2). Keyakinan moral lebih berpusat pada
apa yang benar dan kurang pada apa yang salah. Keadilan muncul sebagai kekuatan
moral yang dominant.
3). Penilaian moral menjadi semakin
kognitif. Ia mendorong remaja lebih berani menganalisis kode social dan kode
pribadi dari pada masa anak-anak dan berani mengambil keputusan terhadap
berbagai masalah moral yang dihadapinya.
4). Penilaian moral menjadi kurang
egosentris.
5). Penilaian moral secara psikologis
menjadi lebih mahal dalam arti bahwa penilaian moral merupakan bahan emosi dan
menimbulkan ketegangan psikologis.
Pada
masa remaja, laki-laki dan perempuan telah mencapai apa yang oleh Piaget
disebut tahap pelaksanaan formal dalam kemampuan kognitif. Sekarang remaja
mampu mempertimbangkan semua kemungkinan untuk menyelesaikan suatu masalah dan
mempertanggungjawabkannya berdasarkan suatu hipotesis atau proporsi. Jadi ia
dapat memandang masalahnya dari berbagai sisi dan menyelesaikannya dengan
mengambil banyak faktor sebagai dasar pertimbangan.
Menurut
Kohlberg, tahap perkembangan moral ketiga, moral moralitas pascakonvensional
harus dicapai selama masa remaja.tahap ini merupakan tahap menerima sendiri
sejumlah prinsip dan terdiri dari dua tahap. Dalam tahap pertama individu yakin
bahwa harus ada kelenturan dalam keyakinan moral sehingga dimungkinkan adanya
perbaikan dan perubahan standar apabila hal ini menguntungkan anggota-anggota
kelompok secara keseluruhan. Dalam tahap kedua individu menyesuaikan dengan
standar sosial dan ideal yang di internalisasi lebih untuk menghindari hukuman
terhadap diri sendiri daripada sensor sosial. Dalam tahap ini, moralitas
didasarkan pada rasa hormat kepada orang-orang lain dan bukan pada keinginan
yang bersifat pribadi.
Ada tiga tugas pokok remaja dalam
mencapai moralitas remaja dewasa, yaitu:
1). Mengganti konsep
moral khusus dengan konsep moral umum.
2). Merumuskan konsep moral yang
baru dikembangkan ke dalam kode moral sebagai kode prilaku.
3).
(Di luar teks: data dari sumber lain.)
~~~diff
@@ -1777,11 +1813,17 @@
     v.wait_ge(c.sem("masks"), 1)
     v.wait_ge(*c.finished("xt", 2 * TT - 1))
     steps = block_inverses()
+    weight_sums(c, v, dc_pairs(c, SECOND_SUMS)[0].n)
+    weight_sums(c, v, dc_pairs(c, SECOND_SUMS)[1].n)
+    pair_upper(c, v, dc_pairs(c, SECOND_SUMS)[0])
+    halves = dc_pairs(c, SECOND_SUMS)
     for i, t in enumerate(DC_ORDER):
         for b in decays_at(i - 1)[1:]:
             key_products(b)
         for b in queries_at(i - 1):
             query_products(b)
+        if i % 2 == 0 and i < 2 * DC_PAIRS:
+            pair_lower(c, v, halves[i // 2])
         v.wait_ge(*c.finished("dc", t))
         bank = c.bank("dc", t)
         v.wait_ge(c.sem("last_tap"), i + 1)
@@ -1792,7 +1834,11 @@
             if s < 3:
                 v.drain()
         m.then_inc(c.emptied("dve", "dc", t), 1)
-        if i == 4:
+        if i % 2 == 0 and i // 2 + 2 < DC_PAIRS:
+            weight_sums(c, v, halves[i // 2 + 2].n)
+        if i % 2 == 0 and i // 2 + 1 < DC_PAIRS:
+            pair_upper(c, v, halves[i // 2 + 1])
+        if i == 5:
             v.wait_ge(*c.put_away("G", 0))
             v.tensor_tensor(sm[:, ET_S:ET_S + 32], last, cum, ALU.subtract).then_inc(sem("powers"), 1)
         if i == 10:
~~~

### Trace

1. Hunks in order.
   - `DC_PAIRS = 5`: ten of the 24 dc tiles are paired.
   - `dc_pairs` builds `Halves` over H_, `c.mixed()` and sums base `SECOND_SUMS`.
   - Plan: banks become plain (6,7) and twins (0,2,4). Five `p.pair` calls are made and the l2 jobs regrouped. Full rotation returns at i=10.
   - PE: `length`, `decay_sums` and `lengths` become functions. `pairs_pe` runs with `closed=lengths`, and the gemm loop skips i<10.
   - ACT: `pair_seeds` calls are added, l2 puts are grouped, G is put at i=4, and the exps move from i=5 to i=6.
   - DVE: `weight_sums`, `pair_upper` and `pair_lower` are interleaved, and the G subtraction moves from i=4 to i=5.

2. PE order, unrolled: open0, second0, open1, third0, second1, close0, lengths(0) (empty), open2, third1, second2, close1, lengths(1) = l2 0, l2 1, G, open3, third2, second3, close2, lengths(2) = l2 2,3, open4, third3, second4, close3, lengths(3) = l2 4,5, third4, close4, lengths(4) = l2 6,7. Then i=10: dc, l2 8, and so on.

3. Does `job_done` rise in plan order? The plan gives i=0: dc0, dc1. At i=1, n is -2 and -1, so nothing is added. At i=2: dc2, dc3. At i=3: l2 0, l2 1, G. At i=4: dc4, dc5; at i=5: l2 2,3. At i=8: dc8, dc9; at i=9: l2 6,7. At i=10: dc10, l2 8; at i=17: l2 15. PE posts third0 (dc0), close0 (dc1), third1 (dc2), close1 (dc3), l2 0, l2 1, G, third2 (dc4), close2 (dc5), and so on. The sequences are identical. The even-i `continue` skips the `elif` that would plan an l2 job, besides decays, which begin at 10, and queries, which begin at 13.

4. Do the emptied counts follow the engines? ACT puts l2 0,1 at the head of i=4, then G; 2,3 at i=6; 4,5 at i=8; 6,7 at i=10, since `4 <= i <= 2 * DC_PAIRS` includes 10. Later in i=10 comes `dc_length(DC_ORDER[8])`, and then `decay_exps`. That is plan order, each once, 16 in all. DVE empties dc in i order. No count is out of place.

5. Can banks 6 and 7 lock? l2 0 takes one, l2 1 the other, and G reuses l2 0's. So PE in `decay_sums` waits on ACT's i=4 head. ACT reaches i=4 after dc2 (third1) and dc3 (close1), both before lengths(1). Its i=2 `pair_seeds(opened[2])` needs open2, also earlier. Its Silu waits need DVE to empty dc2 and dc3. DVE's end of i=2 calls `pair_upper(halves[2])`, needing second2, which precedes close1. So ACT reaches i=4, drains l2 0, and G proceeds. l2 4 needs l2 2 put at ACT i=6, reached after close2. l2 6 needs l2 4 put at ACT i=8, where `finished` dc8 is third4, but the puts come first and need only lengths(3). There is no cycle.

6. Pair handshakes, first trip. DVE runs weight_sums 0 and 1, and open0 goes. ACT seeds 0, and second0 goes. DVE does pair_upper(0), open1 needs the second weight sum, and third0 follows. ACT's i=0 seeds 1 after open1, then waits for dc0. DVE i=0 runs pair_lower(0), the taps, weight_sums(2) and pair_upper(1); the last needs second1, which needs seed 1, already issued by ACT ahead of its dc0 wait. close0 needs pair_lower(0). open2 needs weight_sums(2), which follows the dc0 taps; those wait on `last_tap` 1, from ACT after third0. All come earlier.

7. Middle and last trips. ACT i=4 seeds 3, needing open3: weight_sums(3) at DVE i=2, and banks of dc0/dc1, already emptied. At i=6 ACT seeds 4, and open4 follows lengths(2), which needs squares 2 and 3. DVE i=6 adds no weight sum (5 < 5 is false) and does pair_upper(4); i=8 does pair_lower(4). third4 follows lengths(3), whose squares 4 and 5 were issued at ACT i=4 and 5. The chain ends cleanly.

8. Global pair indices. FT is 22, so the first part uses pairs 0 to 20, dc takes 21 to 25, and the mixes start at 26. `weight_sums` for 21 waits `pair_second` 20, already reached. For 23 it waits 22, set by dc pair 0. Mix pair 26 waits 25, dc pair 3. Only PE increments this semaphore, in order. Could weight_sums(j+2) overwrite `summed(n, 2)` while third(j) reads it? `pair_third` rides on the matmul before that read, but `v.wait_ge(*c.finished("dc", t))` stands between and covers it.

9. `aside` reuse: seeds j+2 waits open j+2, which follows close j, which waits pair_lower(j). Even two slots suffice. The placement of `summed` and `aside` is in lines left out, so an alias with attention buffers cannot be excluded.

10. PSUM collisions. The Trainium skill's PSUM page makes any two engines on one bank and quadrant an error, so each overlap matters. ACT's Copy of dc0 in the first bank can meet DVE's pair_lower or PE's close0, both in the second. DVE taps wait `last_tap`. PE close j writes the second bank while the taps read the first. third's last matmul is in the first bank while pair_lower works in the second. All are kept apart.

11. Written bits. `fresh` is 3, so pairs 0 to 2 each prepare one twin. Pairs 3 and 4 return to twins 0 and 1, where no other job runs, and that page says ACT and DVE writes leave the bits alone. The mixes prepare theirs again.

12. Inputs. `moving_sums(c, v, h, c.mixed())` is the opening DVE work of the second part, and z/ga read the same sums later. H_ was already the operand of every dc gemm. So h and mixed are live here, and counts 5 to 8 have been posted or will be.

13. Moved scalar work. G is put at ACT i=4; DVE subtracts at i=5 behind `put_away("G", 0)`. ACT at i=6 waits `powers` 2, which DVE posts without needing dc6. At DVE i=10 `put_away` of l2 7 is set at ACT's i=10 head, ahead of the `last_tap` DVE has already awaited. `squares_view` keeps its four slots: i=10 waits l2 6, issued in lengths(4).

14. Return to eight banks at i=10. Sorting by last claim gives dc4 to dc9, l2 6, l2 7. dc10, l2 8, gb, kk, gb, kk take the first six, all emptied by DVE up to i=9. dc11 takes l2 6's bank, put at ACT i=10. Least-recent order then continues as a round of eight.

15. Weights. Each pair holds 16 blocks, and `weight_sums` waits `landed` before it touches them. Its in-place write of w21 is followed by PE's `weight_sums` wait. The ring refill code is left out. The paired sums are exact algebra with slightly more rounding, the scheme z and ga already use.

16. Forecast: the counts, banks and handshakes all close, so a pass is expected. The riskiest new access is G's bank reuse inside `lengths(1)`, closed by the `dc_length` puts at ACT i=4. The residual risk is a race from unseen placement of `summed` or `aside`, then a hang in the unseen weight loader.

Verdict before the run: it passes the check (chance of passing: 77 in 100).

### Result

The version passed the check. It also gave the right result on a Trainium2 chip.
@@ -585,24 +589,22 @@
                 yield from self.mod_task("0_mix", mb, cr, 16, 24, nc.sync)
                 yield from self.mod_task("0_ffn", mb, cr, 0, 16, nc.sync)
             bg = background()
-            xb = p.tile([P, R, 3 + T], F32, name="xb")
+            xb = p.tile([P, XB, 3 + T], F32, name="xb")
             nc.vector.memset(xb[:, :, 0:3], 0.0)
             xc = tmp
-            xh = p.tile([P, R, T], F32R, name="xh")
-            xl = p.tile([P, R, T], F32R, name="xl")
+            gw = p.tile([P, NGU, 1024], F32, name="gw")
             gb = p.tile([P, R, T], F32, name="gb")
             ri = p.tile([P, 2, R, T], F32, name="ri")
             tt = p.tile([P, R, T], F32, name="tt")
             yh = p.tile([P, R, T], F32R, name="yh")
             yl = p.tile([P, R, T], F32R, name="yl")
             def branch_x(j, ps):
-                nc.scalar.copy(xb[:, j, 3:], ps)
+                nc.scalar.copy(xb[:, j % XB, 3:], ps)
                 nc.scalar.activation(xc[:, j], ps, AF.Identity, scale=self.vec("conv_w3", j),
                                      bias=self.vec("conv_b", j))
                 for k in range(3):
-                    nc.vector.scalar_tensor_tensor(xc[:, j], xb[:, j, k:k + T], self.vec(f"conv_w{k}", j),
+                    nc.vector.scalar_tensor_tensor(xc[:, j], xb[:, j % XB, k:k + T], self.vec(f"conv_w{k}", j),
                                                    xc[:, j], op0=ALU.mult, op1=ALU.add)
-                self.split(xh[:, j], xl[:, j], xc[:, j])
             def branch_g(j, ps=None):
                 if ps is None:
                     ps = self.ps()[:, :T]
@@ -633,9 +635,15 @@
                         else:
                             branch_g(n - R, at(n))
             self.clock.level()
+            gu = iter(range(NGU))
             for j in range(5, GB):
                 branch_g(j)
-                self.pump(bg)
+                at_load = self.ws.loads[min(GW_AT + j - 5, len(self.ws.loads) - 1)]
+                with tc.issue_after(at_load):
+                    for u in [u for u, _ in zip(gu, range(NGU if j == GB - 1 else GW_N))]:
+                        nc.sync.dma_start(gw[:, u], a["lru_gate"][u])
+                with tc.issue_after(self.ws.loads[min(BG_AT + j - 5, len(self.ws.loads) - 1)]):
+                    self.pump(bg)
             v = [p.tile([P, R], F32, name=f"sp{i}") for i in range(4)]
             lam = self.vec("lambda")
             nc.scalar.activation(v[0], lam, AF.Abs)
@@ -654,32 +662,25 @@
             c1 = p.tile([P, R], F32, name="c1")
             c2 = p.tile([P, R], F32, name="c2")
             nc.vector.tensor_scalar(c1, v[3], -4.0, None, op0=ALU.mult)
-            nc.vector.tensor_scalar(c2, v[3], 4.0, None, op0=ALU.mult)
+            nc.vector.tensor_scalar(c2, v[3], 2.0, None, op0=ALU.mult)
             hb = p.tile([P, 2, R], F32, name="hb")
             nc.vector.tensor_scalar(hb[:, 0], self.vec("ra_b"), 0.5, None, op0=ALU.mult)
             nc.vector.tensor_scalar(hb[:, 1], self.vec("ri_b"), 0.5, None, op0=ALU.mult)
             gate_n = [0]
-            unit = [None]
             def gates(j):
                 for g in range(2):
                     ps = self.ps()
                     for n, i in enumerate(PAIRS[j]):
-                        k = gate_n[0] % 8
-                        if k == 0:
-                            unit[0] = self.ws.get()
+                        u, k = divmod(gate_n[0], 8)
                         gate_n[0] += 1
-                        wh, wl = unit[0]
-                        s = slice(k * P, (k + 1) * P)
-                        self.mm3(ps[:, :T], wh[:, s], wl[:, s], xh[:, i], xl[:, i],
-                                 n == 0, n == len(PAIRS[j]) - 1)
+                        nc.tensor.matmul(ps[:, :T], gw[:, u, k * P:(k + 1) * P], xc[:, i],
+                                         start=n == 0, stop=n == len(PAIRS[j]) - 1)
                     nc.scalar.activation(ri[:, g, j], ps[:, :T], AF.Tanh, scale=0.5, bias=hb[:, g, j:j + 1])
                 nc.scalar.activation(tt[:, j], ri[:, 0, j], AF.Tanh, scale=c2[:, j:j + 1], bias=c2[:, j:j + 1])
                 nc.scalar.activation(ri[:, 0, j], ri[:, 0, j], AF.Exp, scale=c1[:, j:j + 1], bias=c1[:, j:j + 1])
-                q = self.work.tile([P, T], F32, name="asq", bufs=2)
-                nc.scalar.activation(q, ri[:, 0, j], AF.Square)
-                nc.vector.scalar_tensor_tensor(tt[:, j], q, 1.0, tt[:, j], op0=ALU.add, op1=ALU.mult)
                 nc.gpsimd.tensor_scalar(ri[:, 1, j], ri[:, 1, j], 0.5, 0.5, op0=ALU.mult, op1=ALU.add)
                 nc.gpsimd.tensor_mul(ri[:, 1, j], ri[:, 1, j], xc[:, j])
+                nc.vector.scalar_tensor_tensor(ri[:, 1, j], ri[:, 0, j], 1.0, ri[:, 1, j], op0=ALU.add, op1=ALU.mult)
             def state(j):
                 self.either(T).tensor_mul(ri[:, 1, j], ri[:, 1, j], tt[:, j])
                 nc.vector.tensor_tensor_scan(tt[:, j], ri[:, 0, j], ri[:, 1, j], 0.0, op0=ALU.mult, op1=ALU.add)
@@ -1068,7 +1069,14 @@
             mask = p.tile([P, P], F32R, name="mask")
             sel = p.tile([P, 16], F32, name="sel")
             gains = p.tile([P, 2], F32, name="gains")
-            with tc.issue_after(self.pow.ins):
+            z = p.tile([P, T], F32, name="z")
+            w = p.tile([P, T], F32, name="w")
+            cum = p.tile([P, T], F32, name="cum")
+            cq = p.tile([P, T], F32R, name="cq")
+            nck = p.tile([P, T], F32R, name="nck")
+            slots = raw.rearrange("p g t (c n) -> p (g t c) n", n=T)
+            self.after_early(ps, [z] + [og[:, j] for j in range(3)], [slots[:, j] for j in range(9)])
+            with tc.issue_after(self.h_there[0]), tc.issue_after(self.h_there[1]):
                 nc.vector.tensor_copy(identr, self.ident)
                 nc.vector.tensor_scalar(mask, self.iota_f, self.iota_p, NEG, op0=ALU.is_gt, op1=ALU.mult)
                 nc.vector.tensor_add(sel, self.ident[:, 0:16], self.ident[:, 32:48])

Melakukan
pengendalian terhadap perilaku sendiri.
Perkembangan
moral adalah salah satu topic tertua yang menarik minat mereka yang ingin tahu
mengenai sifat dasar manusia. Kini kebanyakan orang memiliki pendapat yang kuat
mengenai tingkah laku yang dapat diterima dan yang tidak dapat di terima,
tingkah laku etis dan tidak etis, dan cara-cara yang harus dilakukan untuk
mengajarkan tingkah laku yang dapat diterima dan etis kepada remaja.
Perkembangan
moral (moral development) berhubungan dengan peraturan-peraturan dan
nilai-nilai mengenai apa yang harus dilakukan seseorang dalam interaksinya
dengan orang lain. Anak-anak ketika dilahirkan tidak memiliki moral (imoral).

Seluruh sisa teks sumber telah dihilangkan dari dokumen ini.